[[ Records for the task, beginning ]]

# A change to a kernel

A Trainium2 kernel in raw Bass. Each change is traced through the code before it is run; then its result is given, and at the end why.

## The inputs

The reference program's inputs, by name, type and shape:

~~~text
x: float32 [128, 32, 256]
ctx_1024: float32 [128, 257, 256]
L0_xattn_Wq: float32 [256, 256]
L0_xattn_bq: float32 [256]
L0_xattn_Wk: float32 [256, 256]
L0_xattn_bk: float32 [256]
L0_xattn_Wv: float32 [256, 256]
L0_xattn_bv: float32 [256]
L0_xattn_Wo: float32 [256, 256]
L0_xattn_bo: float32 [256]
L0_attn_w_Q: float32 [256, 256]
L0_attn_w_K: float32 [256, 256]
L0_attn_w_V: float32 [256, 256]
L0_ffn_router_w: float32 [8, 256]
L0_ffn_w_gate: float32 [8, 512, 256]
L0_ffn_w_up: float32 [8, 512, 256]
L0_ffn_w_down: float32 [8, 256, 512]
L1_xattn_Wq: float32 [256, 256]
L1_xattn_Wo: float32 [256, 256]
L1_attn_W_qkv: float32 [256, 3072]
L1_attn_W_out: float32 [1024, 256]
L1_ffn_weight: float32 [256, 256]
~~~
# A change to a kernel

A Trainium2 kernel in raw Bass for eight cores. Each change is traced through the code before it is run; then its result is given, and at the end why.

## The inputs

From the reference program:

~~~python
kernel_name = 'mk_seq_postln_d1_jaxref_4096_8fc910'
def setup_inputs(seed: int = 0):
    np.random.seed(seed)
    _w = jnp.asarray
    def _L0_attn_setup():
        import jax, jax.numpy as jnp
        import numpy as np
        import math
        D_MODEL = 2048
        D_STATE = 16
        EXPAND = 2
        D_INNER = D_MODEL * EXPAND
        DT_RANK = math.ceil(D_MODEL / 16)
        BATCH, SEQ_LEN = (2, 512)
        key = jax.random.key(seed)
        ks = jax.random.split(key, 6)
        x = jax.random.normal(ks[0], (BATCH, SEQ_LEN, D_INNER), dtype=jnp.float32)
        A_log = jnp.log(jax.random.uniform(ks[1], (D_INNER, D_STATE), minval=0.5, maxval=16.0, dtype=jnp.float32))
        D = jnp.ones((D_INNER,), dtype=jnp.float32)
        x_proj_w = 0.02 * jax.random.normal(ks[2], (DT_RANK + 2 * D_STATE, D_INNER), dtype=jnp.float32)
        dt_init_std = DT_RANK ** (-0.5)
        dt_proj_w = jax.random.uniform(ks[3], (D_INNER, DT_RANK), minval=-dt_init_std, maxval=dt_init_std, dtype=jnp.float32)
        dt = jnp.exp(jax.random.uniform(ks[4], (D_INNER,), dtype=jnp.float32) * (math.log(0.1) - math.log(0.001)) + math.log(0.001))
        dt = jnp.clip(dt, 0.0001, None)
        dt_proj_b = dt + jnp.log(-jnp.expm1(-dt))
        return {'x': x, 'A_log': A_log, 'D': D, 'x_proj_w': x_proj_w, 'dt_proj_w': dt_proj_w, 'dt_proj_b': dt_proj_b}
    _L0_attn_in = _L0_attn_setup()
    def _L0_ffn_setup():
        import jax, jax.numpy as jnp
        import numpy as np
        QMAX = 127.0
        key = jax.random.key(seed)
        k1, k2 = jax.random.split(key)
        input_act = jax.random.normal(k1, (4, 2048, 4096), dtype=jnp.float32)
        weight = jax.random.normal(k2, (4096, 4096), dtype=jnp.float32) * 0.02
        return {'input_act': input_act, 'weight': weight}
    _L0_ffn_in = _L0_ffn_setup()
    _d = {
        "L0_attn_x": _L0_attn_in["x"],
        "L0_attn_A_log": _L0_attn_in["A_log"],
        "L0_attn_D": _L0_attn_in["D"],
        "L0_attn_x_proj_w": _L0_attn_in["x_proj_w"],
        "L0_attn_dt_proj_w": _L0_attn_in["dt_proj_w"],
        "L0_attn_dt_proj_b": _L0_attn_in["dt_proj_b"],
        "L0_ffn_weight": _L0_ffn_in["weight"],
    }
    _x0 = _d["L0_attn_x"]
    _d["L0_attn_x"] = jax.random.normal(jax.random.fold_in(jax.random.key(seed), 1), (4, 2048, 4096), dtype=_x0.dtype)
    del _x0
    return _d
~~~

[[ Records for the task, end ]]

▸ **Action item**
The entries must all be transcribed exactly.

▸ **Exercise response**
# A change to a kernel

A Trainium2 kernel in raw Bass. Each change is traced through the code before it is run; then its result is given, and at the end why.

## The inputs

The reference program's inputs, by name, type and shape:

~~~text
x: float32 [128, 32, 256]
ctx_1024: float32 [128, 257, 256]
L0_xattn_Wq: float32 [256, 256]
L0_xattn_bq: float32 [256]
L0_xattn_Wk: float32 [256, 256]
L0_xattn_bk: float32 [256]
L0_xattn_Wv: float32 [256, 256]
L0_xattn_bv: float32 [256]
L0_xattn_Wo: float32 [256, 256]
L0_xattn_bo: float32 [256]
L0_attn_w_Q: float32 [256, 256]
L0_attn_w_K: float32 [256, 256]
L0_attn_w_V: float32 [256, 256]
L0_ffn_router_w: float32 [8, 256]
L0_ffn_w_gate: float32 [8, 512, 256]
L0_ffn_w_up: float32 [8, 512, 256]
L0_ffn_w_down: float32 [8, 256, 512]
L1_xattn_Wq: float32 [256, 256]
L1_xattn_Wo: float32 [256, 256]
L1_attn_W_qkv: float32 [256, 3072]
L1_attn_W_out: float32 [1024, 256]
L1_ffn_weight: float32 [256, 256]
~~~
# A change to a kernel

A Trainium2 kernel in raw Bass for eight cores. Each change is traced through the code before it is run; then its result is given, and at the end why.

## The inputs

From the reference program:

~~~python
kernel_name = 'mk_seq_postln_d1_jaxref_4096_8fc910'
def setup_inputs(seed: int = 0):
    np.random.seed(seed)
    _w = jnp.asarray
    def _L0_attn_setup():
        import jax, jax.numpy as jnp
        import numpy as np
        import math
        D_MODEL = 2048
        D_STATE = 16
        EXPAND = 2
        D_INNER = D_MODEL * EXPAND
        DT_RANK = math.ceil(D_MODEL / 16)
        BATCH, SEQ_LEN = (2, 512)
        key = jax.random.key(seed)
        ks = jax.random.split(key, 6)
        x = jax.random.normal(ks[0], (BATCH, SEQ_LEN, D_INNER), dtype=jnp.float32)
        A_log = jnp.log(jax.random.uniform(ks[1], (D_INNER, D_STATE), minval=0.5, maxval=16.0, dtype=jnp.float32))
        D = jnp.ones((D_INNER,), dtype=jnp.float32)
        x_proj_w = 0.02 * jax.random.normal(ks[2], (DT_RANK + 2 * D_STATE, D_INNER), dtype=jnp.float32)
        dt_init_std = DT_RANK ** (-0.5)
        dt_proj_w = jax.random.uniform(ks[3], (D_INNER, DT_RANK), minval=-dt_init_std, maxval=dt_init_std, dtype=jnp.float32)
        dt = jnp.exp(jax.random.uniform(ks[4], (D_INNER,), dtype=jnp.float32) * (math.log(0.1) - math.log(0.001)) + math.log(0.001))
        dt = jnp.clip(dt, 0.0001, None)
        dt_proj_b = dt + jnp.log(-jnp.expm1(-dt))
        return {'x': x, 'A_log': A_log, 'D': D, 'x_proj_w': x_proj_w, 'dt_proj_w': dt_proj_w, 'dt_proj_b': dt_proj_b}
    _L0_attn_in = _L0_attn_setup()
    def _L0_ffn_setup():
        import jax, jax.numpy as jnp
        import numpy as np
        QMAX = 127.0
        key = jax.random.key(seed)
        k1, k2 = jax.random.split(key)
        input_act = jax.random.normal(k1, (4, 2048, 4096), dtype=jnp.float32)
        weight = jax.random.normal(k2, (4096, 4096), dtype=jnp.float32) * 0.02
        return {'input_act': input_act, 'weight': weight}
    _L0_ffn_in = _L0_ffn_setup()
    _d = {
        "L0_attn_x": _L0_attn_in["x"],
        "L0_attn_A_log": _L0_attn_in["A_log"],
        "L0_attn_D": _L0_attn_in["D"],
        "L0_attn_x_proj_w": _L0_attn_in["x_proj_w"],
        "L0_attn_dt_proj_w": _L0_attn_in["dt_proj_w"],
        "L0_attn_dt_proj_b": _L0_attn_in["dt_proj_b"],
        "L0_ffn_weight": _L0_ffn_in["weight"],
    }
    _x0 = _d["L0_attn_x"]
    _d["L0_attn_x"] = jax.random.normal(jax.random.fold_in(jax.random.key(seed), 1), (4, 2048, 4096), dtype=_x0.dtype)
    del _x0
    return _d
~~~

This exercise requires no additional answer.